Hospitality
KERTEN HOSPITALITY ON CRAFTING EXPERIENCES ROOTED IN STORYTELLING, CULTURE AND COMMUNITY

Exclusive interview Antony Doucet, Chief Experience Officer, Kerten Hospitality
You were part of the editorial team for the Louis Vuitton City Guide. How did storytelling shape your philosophy around guest experience today?
While I was in Istanbul, I had the opportunity to be part of the editorial team of Istanbul Louis Vuitton City Guide for the food scene. What I learned from this experience is that places are never just places; they are layered stories. At Louis Vuitton City Guide, the work was not simply about listing where to go or eat, but about understanding a destination through its people, rituals, textures and contrasts. That shaped the way I think about hospitality today. A hotel or branded residence should not feel like an isolated object dropped into a location. It should feel like an entry point into a wider cultural narrative – as an integrated part of a lifestyle ecosystem where people live, work, socialise, shop and dine.
Storytelling is what transforms a stay into a memory, an emotional experience. Guests may remember a beautiful room or a good meal, but what stays with them is often the feeling that they touched something real: a local craft, a neighborhood rhythm, a conversation, a point of view. That is why I believe guest experiences must have emotional depth. Design, music, food, art and community programming are all narrative tools. When used well, they create belonging, curiosity and connection. That is the kind of hospitality we aim to build at Kerten Hospitality: not generic luxury, but meaningful immersion.
Winning Hospitality Executive of the Year in KSA recognizes leadership impact, what leadership philosophy has guided your journey?
My leadership philosophy is built around three principles: honesty, generosity, and cultural curiosity. Honesty matters because hospitality is a business of many moving parts, and people need a clear sense of purpose. Generosity matters because our industry is about people taking care of people: guests, teams, owners and communities.

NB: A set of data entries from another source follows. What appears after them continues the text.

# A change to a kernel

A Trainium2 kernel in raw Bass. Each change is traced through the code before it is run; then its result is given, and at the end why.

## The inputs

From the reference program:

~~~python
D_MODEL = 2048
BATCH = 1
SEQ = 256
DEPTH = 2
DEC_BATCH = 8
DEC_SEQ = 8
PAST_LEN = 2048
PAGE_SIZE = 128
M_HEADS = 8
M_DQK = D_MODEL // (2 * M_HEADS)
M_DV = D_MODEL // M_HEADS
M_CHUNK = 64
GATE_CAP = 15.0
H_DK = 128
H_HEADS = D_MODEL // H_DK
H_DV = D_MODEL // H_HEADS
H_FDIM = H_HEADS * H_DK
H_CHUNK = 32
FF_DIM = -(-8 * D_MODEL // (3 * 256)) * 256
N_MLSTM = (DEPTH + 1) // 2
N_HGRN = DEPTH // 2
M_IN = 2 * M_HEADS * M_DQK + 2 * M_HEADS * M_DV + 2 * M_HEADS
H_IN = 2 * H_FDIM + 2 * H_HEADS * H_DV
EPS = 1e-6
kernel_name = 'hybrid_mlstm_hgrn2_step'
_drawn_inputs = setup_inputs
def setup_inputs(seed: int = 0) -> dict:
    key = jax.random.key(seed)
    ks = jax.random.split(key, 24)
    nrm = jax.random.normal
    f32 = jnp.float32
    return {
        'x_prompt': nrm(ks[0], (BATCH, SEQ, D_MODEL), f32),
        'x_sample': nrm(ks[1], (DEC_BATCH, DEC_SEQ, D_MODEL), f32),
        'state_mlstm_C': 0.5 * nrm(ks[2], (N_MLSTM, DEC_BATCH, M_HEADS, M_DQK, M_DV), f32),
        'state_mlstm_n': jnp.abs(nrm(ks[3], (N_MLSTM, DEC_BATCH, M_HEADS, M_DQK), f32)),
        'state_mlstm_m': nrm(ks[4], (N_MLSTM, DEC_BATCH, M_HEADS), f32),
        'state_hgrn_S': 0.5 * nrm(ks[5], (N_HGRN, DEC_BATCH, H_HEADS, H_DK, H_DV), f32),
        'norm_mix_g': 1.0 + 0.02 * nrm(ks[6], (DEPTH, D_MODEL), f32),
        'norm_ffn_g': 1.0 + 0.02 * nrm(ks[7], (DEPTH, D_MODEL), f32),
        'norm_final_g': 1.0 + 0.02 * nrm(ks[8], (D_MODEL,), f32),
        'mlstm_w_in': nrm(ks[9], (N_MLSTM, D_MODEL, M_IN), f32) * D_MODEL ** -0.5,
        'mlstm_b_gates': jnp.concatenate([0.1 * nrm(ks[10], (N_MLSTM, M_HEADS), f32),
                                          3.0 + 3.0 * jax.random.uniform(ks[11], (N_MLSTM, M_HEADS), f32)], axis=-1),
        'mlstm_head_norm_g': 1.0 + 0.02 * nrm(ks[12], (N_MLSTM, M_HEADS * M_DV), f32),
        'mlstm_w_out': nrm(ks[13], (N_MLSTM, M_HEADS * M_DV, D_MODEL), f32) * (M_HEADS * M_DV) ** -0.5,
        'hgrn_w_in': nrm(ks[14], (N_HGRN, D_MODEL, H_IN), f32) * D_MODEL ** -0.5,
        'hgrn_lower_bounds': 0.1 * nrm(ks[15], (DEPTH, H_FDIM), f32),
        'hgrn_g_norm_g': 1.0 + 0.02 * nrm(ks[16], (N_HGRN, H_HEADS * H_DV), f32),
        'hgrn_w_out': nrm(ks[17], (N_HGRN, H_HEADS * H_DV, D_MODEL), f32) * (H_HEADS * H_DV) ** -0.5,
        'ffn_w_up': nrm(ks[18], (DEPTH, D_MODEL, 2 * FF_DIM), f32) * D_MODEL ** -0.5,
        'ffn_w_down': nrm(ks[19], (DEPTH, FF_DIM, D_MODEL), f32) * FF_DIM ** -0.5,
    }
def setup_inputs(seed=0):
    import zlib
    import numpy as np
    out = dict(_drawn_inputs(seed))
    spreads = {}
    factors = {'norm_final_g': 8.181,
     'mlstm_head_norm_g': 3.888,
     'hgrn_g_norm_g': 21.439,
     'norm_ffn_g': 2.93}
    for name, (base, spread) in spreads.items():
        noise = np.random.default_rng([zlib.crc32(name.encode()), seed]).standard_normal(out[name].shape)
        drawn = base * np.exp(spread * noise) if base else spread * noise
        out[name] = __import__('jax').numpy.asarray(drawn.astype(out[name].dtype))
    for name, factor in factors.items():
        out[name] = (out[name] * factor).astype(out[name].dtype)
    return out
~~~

Cultural curiosity matters because we operate across very different markets, each with its own codes and aspirations.
I do not believe leadership in hospitality should be purely top-down. The strongest ideas often come from listening closely to local teams, artisans, residents and guests. You can only create relevant hospitality if you are paying attention to what already exists around you. I also believe in building brands with soul and meaning. Commercial success is key, but the most successful projects are the ones that create emotional relevance.
Kerten Hospitality entered 2026 with the signing of over 1,000 new keys and multiple openings planned across MENA and Europe. From an experience perspective, how do you scale growth without losing emotional authenticity?
Scaling without losing authenticity requires discipline. The mistake many hospitality groups make is replicating formulas too literally. At Kerten Hospiltality, we scale through principles, not through sameness. We have a framework of guidelines, not brand standards, on top of which we curate bespoke features for each project. We never copy-paste previous successes; we curate new ones.
What remains constant is our approach: community integration, design with local relevance, experiences rooted in culture and a strong sense of place. A property in AlUla should not feel like one in Cairo, Zanzibar or in Rome. Each project needs its own local language, social rhythm and ecosystem. To preserve authenticity, we spend time understanding the DNA of each location before finalizing the experience framework. Who are the local artisans What is the creative scene? What are the culinary references? How do residents gather? What can we add of new and fresh value to the destination? These questions matter as much as room typologies or F&B positioning.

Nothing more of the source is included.